Extracted records
++++
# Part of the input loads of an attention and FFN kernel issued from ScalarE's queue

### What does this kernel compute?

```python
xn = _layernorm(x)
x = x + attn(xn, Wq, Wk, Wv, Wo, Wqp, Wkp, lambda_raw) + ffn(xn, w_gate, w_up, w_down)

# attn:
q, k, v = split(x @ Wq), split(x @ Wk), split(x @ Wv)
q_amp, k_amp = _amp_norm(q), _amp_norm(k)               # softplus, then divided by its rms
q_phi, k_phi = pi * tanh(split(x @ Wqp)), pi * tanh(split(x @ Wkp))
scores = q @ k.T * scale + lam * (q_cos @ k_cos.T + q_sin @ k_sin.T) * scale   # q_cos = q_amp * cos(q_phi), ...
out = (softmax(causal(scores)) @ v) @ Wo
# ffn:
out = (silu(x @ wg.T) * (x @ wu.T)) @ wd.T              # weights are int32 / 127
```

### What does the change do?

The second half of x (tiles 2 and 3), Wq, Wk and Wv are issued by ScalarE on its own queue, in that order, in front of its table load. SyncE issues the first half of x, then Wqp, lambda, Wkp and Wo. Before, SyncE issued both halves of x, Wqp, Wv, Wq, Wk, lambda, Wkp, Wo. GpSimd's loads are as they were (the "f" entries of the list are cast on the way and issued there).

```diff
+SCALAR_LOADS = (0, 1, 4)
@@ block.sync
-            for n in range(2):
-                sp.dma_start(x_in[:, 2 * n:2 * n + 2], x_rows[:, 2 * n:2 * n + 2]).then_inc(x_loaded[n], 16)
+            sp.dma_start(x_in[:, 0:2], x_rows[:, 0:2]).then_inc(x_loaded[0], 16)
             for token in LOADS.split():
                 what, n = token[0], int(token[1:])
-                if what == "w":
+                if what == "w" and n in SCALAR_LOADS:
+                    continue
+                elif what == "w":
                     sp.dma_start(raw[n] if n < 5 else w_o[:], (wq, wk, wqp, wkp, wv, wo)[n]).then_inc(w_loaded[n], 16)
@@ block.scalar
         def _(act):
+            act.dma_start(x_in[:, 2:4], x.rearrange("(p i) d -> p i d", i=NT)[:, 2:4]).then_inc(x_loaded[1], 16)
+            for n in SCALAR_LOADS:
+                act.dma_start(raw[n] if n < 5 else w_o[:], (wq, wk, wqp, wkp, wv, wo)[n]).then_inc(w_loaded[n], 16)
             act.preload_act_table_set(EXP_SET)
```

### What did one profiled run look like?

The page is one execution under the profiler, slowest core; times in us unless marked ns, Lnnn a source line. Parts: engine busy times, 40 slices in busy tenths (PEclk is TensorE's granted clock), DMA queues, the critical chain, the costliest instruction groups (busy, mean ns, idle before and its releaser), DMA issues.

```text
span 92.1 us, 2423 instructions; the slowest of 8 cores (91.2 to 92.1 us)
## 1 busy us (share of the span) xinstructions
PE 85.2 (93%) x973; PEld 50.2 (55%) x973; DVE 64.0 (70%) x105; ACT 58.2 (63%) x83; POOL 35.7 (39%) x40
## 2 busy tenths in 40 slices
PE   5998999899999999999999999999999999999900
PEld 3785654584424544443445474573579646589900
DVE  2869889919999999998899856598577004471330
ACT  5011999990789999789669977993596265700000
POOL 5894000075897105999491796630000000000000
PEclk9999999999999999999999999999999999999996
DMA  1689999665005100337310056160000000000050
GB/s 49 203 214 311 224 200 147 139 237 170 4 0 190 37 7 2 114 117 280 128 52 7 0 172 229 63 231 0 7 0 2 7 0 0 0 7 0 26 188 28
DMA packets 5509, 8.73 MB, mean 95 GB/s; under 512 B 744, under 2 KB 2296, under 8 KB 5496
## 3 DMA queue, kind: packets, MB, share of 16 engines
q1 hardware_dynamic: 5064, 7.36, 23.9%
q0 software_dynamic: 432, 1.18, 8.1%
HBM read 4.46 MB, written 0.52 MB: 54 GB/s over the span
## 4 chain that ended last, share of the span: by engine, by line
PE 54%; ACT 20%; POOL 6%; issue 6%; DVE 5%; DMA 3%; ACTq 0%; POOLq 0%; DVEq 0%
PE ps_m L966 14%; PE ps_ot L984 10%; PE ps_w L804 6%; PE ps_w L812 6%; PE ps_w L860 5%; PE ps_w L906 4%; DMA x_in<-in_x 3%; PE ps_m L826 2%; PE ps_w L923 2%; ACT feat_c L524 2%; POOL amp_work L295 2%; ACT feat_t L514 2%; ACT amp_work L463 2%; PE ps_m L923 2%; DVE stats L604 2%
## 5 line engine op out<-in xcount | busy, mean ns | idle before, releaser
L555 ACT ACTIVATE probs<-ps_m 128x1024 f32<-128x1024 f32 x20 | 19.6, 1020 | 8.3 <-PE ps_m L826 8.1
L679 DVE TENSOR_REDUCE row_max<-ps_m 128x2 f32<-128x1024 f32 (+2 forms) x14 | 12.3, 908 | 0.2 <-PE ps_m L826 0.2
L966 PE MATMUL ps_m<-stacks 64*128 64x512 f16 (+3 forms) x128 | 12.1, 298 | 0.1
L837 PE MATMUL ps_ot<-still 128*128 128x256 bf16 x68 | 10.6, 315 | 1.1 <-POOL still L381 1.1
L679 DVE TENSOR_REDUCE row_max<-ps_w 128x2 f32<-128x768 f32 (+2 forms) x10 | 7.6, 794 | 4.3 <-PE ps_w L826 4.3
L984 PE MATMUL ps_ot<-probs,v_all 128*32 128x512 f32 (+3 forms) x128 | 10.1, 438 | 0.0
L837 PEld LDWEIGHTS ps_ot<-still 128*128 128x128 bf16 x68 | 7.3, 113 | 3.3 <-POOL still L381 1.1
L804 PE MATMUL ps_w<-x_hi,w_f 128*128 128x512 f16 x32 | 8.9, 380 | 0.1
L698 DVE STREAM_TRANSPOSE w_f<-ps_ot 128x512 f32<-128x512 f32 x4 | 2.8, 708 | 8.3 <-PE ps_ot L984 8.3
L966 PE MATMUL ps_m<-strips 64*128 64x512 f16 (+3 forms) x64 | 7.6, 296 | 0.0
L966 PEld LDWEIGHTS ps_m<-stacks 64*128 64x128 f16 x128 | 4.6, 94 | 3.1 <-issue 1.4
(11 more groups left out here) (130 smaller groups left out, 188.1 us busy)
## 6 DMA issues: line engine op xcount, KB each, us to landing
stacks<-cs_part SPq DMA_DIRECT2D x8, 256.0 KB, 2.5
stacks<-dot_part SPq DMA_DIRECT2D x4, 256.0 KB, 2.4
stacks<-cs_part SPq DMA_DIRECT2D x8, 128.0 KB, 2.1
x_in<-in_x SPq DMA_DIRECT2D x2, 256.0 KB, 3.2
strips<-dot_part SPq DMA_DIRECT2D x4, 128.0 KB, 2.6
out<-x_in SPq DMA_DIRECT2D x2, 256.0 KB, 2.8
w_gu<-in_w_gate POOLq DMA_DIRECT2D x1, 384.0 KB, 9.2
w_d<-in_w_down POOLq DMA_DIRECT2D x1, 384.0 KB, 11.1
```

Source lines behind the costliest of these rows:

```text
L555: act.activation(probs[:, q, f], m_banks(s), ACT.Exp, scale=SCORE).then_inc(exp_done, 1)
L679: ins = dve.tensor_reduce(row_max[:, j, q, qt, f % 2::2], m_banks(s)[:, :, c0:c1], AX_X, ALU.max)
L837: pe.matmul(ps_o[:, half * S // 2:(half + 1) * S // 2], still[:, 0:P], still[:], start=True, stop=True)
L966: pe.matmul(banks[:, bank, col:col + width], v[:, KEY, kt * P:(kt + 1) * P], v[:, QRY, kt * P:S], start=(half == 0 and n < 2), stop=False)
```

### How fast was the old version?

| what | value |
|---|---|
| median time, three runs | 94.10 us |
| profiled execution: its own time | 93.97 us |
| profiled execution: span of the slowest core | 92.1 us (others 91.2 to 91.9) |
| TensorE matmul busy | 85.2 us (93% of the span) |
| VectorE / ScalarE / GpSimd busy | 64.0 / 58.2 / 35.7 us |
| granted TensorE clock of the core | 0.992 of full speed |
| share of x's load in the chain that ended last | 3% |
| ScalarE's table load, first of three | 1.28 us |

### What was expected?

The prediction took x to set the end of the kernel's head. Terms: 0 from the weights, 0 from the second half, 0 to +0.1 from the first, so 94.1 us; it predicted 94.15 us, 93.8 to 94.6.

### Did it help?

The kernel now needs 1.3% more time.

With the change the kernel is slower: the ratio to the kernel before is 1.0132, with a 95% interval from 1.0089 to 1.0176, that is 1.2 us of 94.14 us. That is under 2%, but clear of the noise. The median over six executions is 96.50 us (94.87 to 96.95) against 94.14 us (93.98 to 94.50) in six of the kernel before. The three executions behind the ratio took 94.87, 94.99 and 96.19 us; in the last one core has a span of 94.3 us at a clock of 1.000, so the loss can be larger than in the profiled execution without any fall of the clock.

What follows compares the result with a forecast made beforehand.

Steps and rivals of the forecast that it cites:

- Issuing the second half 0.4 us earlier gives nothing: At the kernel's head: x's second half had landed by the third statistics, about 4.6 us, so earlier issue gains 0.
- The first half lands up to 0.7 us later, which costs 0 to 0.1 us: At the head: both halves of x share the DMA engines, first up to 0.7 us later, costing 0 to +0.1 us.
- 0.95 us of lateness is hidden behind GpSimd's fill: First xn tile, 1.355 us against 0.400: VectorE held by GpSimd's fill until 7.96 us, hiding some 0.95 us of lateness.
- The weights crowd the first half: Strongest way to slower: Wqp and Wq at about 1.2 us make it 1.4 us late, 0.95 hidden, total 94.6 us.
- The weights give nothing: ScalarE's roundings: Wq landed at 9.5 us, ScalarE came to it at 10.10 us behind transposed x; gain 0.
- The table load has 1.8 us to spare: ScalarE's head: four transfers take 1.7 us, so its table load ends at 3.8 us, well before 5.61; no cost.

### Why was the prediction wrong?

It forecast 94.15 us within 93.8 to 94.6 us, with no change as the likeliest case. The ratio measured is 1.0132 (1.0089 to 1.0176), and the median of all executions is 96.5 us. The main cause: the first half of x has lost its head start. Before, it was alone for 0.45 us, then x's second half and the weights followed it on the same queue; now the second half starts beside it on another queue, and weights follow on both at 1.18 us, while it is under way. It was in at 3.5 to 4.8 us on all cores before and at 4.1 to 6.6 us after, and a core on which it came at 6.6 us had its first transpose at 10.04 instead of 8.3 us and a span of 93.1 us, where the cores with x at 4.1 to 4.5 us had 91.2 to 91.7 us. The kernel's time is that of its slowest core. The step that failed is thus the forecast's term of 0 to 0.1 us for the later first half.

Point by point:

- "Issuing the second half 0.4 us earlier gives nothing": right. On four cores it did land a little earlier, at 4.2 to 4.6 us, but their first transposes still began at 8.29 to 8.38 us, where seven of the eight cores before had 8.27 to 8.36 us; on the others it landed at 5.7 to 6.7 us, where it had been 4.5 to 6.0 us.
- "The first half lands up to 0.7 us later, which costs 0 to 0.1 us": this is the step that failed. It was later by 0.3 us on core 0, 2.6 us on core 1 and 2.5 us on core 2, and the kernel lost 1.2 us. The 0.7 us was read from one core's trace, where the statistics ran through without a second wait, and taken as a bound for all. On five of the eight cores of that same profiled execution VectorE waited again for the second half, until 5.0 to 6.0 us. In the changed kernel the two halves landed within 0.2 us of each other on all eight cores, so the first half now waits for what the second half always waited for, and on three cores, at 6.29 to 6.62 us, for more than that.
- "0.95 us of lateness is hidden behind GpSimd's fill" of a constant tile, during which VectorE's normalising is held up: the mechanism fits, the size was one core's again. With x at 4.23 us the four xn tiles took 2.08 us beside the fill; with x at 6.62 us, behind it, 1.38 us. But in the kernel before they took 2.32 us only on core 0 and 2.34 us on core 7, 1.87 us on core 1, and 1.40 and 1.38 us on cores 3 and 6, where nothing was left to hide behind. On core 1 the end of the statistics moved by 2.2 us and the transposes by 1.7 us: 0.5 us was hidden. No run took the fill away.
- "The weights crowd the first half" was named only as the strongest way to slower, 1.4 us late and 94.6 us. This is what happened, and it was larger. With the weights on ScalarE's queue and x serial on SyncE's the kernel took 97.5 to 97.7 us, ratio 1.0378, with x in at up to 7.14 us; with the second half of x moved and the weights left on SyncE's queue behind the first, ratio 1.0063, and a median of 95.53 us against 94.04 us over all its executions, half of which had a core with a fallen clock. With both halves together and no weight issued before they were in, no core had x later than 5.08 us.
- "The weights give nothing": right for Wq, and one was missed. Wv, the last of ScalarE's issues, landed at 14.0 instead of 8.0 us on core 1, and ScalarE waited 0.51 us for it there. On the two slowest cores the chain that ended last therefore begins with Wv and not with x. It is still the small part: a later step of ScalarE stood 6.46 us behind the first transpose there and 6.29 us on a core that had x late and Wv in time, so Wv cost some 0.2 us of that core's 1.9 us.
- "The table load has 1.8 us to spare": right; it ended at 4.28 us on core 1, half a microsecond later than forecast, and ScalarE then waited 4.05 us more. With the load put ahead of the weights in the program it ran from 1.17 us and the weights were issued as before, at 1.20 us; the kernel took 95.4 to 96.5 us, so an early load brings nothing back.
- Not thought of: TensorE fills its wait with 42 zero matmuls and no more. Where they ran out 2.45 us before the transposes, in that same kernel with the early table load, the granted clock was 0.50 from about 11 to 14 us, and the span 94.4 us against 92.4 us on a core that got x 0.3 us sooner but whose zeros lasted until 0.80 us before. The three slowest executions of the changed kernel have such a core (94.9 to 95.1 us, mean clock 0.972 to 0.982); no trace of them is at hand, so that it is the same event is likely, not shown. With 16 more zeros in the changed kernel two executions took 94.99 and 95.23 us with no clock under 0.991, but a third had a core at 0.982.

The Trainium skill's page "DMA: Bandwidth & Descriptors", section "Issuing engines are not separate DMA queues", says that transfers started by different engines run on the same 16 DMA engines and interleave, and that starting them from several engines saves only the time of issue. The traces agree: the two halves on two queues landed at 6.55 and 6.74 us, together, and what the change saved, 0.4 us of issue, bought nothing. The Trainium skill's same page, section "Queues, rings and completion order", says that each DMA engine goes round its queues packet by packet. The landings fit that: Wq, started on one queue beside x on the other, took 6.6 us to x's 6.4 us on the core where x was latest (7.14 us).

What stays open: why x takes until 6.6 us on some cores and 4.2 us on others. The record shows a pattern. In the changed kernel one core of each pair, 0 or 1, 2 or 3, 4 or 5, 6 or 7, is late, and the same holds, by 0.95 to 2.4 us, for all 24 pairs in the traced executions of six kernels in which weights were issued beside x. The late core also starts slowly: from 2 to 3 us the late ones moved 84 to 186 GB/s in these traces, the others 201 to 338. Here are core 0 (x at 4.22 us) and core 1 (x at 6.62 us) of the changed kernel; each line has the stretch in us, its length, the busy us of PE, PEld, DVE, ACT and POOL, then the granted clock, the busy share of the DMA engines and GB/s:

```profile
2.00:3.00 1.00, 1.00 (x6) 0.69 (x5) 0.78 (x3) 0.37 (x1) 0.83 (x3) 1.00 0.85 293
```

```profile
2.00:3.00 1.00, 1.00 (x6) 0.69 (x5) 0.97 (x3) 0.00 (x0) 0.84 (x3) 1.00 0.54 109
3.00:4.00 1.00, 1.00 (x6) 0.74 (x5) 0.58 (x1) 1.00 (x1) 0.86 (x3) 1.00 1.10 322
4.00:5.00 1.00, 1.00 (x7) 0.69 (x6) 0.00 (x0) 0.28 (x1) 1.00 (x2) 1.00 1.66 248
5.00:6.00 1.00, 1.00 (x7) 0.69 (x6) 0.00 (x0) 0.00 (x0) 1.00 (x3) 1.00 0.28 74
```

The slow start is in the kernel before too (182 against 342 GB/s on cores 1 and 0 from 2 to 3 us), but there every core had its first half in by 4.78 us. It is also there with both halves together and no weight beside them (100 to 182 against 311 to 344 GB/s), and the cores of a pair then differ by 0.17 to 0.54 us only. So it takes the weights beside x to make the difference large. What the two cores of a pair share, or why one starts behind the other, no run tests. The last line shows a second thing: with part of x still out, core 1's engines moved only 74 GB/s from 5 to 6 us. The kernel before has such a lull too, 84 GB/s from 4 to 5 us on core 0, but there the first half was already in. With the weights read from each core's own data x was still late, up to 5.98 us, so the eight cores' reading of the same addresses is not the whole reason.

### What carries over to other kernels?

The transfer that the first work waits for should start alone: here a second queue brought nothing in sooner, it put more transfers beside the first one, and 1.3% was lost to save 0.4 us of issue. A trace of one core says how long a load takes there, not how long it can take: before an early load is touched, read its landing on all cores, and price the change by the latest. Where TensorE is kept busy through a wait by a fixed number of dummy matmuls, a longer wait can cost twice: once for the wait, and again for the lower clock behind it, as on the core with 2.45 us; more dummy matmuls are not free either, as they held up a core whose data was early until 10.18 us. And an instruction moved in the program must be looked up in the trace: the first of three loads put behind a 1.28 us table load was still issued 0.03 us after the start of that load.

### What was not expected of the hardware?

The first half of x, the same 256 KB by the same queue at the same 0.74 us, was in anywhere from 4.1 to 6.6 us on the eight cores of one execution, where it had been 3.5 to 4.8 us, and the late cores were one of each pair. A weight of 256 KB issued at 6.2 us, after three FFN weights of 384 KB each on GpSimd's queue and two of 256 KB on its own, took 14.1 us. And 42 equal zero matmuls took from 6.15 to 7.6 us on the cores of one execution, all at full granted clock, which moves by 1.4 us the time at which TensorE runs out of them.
++++
▸ WHAT THIS TASK INVOLVES
All that belongs in the answer is the run of lines above from the line containing "The prediction took" through the line containing "- The weights crowd", exactly as written.

▸ REPLY
The prediction took x to set the end of the kernel's head. Terms: 0 from the weights, 0 from the second half, 0 to +0.1 from the first, so 94.1 us; it predicted 94.15 us, 93.8 to 94.6.

### Did it help?

The kernel now needs 1.3% more time.

With the change the kernel is slower: the ratio to the kernel before is 1.0132, with a 95% interval from 1.0089 to 1.0176, that is 1.2 us of 94.14 us. That is under 2%, but clear of the noise. The median over six executions is 96.50 us (94.87 to 96.95) against 94.14 us (93.98 to 94.50) in six of the kernel before. The three executions behind the ratio took 94.87, 94.99 and 96.19 us; in the last one core has a span of 94.3 us at a clock of 1.000, so the loss can be larger than in the profiled execution without any fall of the clock.

What follows compares the result with a forecast made beforehand.

Steps and rivals of the forecast that it cites:

- Issuing the second half 0.4 us earlier gives nothing: At the kernel's head: x's second half had landed by the third statistics, about 4.6 us, so earlier issue gains 0.
- The first half lands up to 0.7 us later, which costs 0 to 0.1 us: At the head: both halves of x share the DMA engines, first up to 0.7 us later, costing 0 to +0.1 us.
- 0.95 us of lateness is hidden behind GpSimd's fill: First xn tile, 1.355 us against 0.400: VectorE held by GpSimd's fill until 7.96 us, hiding some 0.95 us of lateness.
- The weights crowd the first half: Strongest way to slower: Wqp and Wq at about 1.2 us make it 1.4 us late, 0.95 hidden, total 94.6 us.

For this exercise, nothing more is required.